[[ Supplied entries, beginning ]]

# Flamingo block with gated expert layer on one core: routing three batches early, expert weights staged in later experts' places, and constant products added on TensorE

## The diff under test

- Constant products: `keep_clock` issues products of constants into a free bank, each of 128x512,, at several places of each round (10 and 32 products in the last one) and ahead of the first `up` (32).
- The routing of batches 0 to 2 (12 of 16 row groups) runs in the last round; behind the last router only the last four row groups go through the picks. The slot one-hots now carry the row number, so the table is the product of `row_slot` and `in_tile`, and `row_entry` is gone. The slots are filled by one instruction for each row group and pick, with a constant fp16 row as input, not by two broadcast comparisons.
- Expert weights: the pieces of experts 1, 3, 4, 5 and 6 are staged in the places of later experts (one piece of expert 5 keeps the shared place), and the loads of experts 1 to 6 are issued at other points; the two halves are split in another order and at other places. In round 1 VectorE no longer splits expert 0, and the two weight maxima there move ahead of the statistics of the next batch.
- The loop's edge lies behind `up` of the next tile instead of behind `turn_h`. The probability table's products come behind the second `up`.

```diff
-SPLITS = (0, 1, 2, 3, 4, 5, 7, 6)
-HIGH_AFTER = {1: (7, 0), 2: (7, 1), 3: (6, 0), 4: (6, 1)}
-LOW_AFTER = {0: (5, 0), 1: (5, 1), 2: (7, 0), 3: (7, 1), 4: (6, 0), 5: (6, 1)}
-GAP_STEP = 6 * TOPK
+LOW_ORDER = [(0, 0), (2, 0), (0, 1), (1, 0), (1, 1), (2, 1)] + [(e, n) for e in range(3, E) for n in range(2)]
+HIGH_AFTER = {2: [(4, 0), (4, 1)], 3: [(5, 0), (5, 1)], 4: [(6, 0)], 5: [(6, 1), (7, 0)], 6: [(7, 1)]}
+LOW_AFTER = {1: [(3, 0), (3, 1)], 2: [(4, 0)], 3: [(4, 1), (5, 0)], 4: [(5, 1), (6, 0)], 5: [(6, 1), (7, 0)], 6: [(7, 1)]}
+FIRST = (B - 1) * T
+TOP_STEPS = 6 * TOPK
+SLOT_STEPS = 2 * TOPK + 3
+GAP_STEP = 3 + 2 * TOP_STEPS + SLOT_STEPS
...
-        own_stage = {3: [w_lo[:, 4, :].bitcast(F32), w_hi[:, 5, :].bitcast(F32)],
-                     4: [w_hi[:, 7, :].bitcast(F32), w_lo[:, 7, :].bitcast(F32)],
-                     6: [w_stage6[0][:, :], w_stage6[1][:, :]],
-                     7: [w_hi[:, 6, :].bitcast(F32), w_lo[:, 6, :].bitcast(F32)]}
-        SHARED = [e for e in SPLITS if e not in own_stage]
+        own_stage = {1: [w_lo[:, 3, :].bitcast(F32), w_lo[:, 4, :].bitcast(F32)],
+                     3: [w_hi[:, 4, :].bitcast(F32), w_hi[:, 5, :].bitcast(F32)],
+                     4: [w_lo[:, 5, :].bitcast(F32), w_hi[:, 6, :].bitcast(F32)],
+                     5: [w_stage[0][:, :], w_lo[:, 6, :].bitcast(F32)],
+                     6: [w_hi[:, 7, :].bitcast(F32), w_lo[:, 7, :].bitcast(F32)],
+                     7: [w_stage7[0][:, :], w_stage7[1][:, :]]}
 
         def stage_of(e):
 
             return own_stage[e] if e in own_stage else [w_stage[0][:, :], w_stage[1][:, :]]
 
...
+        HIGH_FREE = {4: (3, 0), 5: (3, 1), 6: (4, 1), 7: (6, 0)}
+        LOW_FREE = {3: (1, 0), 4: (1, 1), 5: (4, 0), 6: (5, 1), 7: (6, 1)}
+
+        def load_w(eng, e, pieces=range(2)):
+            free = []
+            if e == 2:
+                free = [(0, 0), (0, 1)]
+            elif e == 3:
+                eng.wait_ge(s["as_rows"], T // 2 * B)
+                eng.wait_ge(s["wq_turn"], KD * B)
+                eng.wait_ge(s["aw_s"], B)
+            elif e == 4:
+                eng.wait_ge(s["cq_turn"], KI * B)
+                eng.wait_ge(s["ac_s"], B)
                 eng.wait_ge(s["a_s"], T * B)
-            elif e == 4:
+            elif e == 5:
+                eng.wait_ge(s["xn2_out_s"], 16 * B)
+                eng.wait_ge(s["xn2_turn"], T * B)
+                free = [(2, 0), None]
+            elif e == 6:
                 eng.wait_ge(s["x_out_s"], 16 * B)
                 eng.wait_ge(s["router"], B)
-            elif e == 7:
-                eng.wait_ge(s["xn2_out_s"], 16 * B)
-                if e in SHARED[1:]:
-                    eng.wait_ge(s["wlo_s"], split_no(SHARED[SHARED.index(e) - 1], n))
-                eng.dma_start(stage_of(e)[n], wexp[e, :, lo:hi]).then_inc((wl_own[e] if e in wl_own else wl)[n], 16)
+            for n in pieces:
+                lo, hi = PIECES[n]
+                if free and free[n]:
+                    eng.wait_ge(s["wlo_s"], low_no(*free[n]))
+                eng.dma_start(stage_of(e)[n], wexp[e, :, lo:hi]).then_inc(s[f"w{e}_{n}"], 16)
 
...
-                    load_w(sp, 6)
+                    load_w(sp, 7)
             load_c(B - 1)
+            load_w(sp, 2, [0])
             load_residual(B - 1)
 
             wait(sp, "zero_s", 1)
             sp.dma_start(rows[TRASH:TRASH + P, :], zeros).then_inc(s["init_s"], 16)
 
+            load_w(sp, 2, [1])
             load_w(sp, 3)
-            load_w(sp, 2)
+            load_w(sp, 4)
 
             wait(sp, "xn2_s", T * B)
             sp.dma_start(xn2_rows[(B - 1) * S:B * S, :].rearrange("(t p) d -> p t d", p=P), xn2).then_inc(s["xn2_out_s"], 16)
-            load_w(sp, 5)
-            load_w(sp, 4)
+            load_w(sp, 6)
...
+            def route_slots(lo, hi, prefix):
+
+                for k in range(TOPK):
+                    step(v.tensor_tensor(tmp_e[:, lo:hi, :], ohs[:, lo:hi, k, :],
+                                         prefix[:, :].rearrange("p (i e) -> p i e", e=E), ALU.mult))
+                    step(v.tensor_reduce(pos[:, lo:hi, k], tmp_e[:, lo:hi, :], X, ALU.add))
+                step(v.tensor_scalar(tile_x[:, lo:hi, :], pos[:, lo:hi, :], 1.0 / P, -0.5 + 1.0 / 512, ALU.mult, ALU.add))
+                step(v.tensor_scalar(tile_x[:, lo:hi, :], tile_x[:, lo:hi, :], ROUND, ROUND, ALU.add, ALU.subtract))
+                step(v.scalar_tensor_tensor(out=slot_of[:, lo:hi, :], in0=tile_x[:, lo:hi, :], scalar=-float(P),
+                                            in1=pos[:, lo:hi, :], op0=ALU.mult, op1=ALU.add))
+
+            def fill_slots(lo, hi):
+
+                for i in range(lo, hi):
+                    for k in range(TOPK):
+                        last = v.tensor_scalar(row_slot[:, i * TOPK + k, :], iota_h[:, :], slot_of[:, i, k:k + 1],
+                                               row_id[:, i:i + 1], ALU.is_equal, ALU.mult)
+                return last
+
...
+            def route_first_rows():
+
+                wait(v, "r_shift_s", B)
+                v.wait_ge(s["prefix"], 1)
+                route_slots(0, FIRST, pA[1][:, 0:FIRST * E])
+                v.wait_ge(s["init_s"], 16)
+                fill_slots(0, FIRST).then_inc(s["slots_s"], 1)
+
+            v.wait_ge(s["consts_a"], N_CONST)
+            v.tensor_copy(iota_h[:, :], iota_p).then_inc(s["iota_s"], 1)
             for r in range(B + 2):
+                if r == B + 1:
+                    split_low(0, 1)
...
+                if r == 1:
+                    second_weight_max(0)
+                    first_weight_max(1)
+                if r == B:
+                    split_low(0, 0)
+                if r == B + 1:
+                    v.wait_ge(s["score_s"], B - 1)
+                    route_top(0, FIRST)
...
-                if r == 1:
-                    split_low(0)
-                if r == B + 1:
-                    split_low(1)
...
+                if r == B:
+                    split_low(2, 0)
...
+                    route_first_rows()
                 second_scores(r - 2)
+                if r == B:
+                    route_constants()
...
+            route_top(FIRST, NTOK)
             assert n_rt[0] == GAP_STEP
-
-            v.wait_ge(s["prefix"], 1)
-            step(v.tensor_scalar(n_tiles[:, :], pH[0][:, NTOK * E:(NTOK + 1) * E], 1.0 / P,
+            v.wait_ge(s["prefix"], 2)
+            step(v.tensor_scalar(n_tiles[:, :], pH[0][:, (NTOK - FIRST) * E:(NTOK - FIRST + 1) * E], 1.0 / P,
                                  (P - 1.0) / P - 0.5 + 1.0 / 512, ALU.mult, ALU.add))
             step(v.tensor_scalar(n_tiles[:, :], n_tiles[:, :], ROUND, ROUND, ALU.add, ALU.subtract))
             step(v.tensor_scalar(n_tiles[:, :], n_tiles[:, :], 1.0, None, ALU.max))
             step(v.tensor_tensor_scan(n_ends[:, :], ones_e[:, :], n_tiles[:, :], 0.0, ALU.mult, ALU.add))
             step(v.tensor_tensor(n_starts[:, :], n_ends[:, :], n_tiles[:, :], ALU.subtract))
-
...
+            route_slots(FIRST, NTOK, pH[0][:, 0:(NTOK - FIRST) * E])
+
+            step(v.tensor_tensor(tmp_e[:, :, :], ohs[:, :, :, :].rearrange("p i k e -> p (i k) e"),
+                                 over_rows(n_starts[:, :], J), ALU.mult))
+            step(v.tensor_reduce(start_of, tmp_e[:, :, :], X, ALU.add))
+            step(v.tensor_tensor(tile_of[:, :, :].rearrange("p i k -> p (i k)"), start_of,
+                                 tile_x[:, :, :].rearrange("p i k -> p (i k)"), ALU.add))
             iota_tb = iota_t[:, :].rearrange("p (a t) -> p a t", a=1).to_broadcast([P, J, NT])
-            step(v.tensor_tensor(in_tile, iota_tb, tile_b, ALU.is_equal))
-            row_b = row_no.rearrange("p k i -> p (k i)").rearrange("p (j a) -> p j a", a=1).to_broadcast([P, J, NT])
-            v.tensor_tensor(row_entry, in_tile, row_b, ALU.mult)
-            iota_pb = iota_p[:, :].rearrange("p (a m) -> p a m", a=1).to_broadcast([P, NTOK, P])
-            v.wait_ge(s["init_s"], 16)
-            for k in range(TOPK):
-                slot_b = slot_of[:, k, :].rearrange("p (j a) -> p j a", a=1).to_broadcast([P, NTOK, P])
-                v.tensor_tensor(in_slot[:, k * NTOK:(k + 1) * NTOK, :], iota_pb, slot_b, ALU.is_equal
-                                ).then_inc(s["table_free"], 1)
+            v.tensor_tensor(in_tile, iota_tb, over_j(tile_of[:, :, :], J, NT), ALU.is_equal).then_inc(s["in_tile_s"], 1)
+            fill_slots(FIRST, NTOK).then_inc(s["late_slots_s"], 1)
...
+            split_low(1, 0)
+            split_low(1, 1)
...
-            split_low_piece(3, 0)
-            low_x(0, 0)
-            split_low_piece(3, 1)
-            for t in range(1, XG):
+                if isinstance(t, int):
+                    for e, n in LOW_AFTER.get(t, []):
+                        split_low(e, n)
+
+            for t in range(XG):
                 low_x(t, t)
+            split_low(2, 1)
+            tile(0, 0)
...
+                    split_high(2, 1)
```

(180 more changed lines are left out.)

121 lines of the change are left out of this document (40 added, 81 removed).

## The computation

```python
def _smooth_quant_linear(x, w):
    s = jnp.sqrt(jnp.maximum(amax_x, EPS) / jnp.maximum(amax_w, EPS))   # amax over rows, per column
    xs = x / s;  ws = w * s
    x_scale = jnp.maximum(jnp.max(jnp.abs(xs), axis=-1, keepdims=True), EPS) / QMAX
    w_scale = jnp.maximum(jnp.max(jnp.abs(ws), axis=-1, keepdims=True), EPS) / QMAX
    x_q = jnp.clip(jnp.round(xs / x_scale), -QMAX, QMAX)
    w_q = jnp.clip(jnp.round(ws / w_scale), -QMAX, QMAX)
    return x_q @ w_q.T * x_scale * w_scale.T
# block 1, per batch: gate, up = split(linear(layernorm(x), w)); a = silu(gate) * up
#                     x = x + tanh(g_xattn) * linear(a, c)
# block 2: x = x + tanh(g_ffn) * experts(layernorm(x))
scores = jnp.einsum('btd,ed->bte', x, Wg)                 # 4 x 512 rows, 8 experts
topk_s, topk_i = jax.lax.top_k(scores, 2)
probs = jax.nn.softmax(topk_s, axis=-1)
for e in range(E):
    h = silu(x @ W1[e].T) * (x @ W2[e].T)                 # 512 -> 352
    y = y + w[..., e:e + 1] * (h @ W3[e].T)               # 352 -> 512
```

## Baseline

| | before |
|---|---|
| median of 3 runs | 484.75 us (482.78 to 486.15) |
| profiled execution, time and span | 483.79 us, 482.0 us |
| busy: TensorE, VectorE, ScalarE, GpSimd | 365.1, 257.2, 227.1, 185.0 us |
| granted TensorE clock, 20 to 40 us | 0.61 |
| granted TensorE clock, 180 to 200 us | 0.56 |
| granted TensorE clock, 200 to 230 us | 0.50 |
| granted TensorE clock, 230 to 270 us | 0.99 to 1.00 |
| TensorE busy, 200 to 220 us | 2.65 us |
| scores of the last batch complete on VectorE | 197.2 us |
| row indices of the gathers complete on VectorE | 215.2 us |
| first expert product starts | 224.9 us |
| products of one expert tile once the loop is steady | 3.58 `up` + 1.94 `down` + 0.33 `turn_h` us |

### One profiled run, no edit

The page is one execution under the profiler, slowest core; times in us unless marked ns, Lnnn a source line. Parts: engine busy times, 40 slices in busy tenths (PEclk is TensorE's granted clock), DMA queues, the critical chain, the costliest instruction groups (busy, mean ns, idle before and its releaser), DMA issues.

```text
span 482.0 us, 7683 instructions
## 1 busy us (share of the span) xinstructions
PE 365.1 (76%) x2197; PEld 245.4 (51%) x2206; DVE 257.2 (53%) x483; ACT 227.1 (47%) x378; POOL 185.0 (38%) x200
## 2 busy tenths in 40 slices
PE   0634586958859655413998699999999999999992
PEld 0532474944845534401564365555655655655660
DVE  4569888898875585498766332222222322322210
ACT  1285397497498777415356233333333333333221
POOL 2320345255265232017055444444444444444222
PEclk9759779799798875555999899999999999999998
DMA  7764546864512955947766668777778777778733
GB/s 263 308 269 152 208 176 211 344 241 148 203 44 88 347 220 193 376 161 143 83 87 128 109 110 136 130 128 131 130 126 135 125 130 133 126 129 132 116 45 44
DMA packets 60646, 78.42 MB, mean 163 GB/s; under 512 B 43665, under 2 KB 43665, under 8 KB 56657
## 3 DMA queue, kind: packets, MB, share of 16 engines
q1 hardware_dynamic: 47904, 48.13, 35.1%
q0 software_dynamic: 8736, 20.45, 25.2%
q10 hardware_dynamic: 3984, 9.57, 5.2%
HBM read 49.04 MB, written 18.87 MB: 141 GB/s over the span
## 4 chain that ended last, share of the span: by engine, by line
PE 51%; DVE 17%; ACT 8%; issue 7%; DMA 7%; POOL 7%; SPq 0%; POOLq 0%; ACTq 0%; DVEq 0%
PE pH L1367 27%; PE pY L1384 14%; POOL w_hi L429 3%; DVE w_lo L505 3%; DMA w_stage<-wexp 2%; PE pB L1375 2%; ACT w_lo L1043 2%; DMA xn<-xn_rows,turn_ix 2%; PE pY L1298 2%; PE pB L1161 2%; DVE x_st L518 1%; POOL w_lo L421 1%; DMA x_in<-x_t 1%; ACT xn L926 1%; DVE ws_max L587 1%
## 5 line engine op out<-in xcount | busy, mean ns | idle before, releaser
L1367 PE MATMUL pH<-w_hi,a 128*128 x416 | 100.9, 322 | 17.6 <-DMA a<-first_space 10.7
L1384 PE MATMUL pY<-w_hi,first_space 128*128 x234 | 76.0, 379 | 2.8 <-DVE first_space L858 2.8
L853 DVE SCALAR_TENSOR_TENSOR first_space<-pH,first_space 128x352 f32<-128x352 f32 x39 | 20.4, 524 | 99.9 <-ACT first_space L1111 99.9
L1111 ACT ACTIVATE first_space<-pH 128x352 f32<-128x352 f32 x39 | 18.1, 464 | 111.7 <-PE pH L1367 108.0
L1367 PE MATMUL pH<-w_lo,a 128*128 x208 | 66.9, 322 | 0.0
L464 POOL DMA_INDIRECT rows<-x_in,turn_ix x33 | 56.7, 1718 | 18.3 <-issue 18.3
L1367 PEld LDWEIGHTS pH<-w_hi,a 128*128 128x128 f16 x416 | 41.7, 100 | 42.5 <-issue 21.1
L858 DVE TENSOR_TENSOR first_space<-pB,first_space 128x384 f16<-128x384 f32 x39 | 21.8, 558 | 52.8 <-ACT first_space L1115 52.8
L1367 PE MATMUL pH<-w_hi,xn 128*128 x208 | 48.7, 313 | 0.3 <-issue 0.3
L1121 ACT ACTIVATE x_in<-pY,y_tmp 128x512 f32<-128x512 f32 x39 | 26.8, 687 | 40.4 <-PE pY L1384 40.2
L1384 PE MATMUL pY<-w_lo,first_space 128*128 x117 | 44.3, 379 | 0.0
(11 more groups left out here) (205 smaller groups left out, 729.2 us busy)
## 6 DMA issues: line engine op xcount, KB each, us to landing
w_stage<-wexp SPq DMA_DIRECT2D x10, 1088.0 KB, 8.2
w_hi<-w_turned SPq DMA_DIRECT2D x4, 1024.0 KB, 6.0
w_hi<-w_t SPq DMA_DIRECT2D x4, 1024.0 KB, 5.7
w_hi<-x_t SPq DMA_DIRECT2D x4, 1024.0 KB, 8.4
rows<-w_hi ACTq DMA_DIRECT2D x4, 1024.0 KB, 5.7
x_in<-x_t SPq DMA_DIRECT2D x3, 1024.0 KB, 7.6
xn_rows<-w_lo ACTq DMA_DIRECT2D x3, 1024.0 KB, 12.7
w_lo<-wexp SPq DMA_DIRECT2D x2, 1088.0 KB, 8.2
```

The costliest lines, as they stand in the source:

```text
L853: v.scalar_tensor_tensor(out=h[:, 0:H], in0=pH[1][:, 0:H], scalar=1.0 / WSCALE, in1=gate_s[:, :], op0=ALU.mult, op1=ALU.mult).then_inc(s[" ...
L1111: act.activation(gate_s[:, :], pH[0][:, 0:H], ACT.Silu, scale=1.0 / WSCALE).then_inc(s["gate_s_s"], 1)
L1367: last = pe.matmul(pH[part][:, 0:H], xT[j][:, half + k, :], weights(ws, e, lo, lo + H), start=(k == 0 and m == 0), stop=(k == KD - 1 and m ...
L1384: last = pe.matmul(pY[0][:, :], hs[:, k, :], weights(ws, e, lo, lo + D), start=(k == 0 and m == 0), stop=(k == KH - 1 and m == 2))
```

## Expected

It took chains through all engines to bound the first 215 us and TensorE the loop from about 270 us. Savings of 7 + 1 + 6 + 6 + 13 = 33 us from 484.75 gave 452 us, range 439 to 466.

[[ Supplied entries, end ]]

Assignment :: Transcribe the records above exactly, from the opening line down to and including the line with "- The routing".

Solution to the exercise ::
# Flamingo block with gated expert layer on one core: routing three batches early, expert weights staged in later experts' places, and constant products added on TensorE

## The diff under test

- Constant products: `keep_clock` issues products of constants into a free bank, each of 128x512,, at several places of each round (10 and 32 products in the last one) and ahead of the first `up` (32).
- The routing of batches 0 to 2 (12 of 16 row groups) runs in the last round; behind the last router only the last four row groups go through the picks. The slot one-hots now carry the row number, so the table is the product of `row_slot` and `in_tile`, and `row_entry` is gone. The slots are filled by one instruction for each row group and pick, with a constant fp16 row as input, not by two broadcast comparisons.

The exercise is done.